岩手県生まれで岩手県育ち。と、いうか花巻生まれです、はい。
十数年前に、東京で読書関係の勉強会に出た時に
「住まいは遠野です」で
「おう……」と、いうざわめき。
「生まれは花巻です」で
「うおぉぉぉ!!」と、いうどよめき。
これって、一部の読書クラスタには羨ましがられたりしますが、住んでみればどちらも一地方都市というか田舎ですよ。
賢治の地元で生まれたからには、子どものころからそれはそれは賢治作品が身近にあり……身近にありすぎて、アレルギーな感じでした。
主要な作品くらいしか読まなかったし、「雨ニモ負ケズ」の詩も暗唱しなかったです(熱心な先生が担任にあたると、やっていたけど)。
そんな私が司書という仕事をしていたときに、勤めていた館で宮沢賢治展をすることになりました。
館長の「じゃあ、担当はたびーさんで。(だって花巻生まれだし)」一言で賢治と向き合うことに。
年表を作ったり、花巻でゆかりの場所をまわって写真を撮ったり。
ああ、花巻生まれというだけで「賢治」なわけですね。
「あのね、館長。賢治の母方の実家は花巻では三本の指にはいるくらいの有力者で、現に商工会の会長はそこの社長さんだし、まあその色々と言えないことはあるけれど、とにかく皆さんが思い描くような「賢治」の親戚はあまりいないんだよ」と言いたくなったりしましたが、言わずにおきました(書かずにおきます)。

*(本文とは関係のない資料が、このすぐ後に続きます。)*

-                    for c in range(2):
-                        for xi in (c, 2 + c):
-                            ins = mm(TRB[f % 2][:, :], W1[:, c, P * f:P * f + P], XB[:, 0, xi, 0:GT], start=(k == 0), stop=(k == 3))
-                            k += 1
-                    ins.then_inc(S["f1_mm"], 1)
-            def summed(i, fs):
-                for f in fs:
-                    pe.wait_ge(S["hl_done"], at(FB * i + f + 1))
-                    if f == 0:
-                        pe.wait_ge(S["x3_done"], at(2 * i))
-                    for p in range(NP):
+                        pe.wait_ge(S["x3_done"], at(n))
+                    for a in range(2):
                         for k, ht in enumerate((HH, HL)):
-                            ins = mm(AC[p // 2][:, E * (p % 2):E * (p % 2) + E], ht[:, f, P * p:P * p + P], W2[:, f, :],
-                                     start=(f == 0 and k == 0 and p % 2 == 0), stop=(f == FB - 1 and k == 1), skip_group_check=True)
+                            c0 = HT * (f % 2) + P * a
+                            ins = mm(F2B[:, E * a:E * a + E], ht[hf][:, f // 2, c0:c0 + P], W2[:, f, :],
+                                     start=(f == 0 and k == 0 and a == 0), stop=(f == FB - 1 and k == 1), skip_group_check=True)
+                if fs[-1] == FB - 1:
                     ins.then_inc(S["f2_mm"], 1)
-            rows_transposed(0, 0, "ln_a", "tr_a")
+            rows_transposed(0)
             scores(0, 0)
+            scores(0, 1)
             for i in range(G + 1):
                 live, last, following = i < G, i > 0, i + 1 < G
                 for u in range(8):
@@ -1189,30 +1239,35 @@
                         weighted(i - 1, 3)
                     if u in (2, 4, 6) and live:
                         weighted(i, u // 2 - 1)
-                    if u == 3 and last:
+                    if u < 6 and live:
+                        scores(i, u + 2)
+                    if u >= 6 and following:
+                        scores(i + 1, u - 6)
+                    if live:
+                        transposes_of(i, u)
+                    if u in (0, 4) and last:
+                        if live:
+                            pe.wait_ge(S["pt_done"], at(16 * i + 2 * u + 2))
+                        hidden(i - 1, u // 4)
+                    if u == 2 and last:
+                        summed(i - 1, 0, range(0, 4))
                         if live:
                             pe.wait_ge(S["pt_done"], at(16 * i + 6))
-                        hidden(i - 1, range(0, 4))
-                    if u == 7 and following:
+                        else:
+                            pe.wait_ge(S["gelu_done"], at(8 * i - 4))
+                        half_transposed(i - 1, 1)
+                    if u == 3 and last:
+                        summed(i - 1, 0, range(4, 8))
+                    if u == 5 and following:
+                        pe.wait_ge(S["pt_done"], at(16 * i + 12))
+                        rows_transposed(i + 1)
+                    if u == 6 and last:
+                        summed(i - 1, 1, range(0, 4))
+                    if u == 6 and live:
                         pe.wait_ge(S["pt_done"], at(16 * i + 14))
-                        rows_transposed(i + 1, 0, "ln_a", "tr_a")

賢治アレな私でしたが、一冊の本との出会いで変わってきます。
それは
『宮沢賢治の青春―“ただ一人の友”保阪嘉内をめぐって』 (角川文庫)
菅原 千恵子/著
これには、賢治と親友の保阪の「濃い目の友情」が描かれていました(研究書ですよ)。それで、私のなかで合点が行ったのが『銀河鉄道の夜』のジョバンニとカムパネルラ二人の関係でした。
ジョバンニとカムパネルラって、読んでいて始終モヤモヤしていたんですよ。それで本書を読んで分かりました。
「二人は両片想い(しかも相手が自分を好いていると薄々感じている)にも関わらず、いまだ告白していない状態」
これだ!! これでスッキリした。
本書で語られる、同級生への濃い目の友情というか微妙に透けて見える同性愛的な情愛。
くう、これだ……。
これだったんだ。
ああ、すっきりしたぜ。
これで賢治を愛せる。
ま、それは結局は裏打が希薄なことなんだろうけれど。賢治は入院先の看護婦との結婚したいと父(この父との関係もまた切ないのな)に伝えて大反対されて諦めたり、社会人になってから付き合っていた女性もいたようだし、断定はできませんが生涯独身で童貞だったそうです。
ものを書くようになってから読み返す賢治は、やはりとても偉大だと思います。
ことに、方言バリバリで書かれた『風の又三郎』など、よくもまあ当時これだけ方言を入れた作品を発表したものだと驚愕します。
私は『狼森と笊森 盗人森』『水仙月の四日』が好きです。
記念館に勤めていた友人にそれを言ったら、「どっちもマイナー作品だよ」と言われましたが。
あ、『雪渡り』もすきですよー。
図書館では、その後「石川啄木展」もしました。
知れば知るほど、啄木の破壊破滅ぶり半端ねぇ……ベビーフェイスでなんと恐ろしい。そして賢治のカッキリ十学年上の先輩です。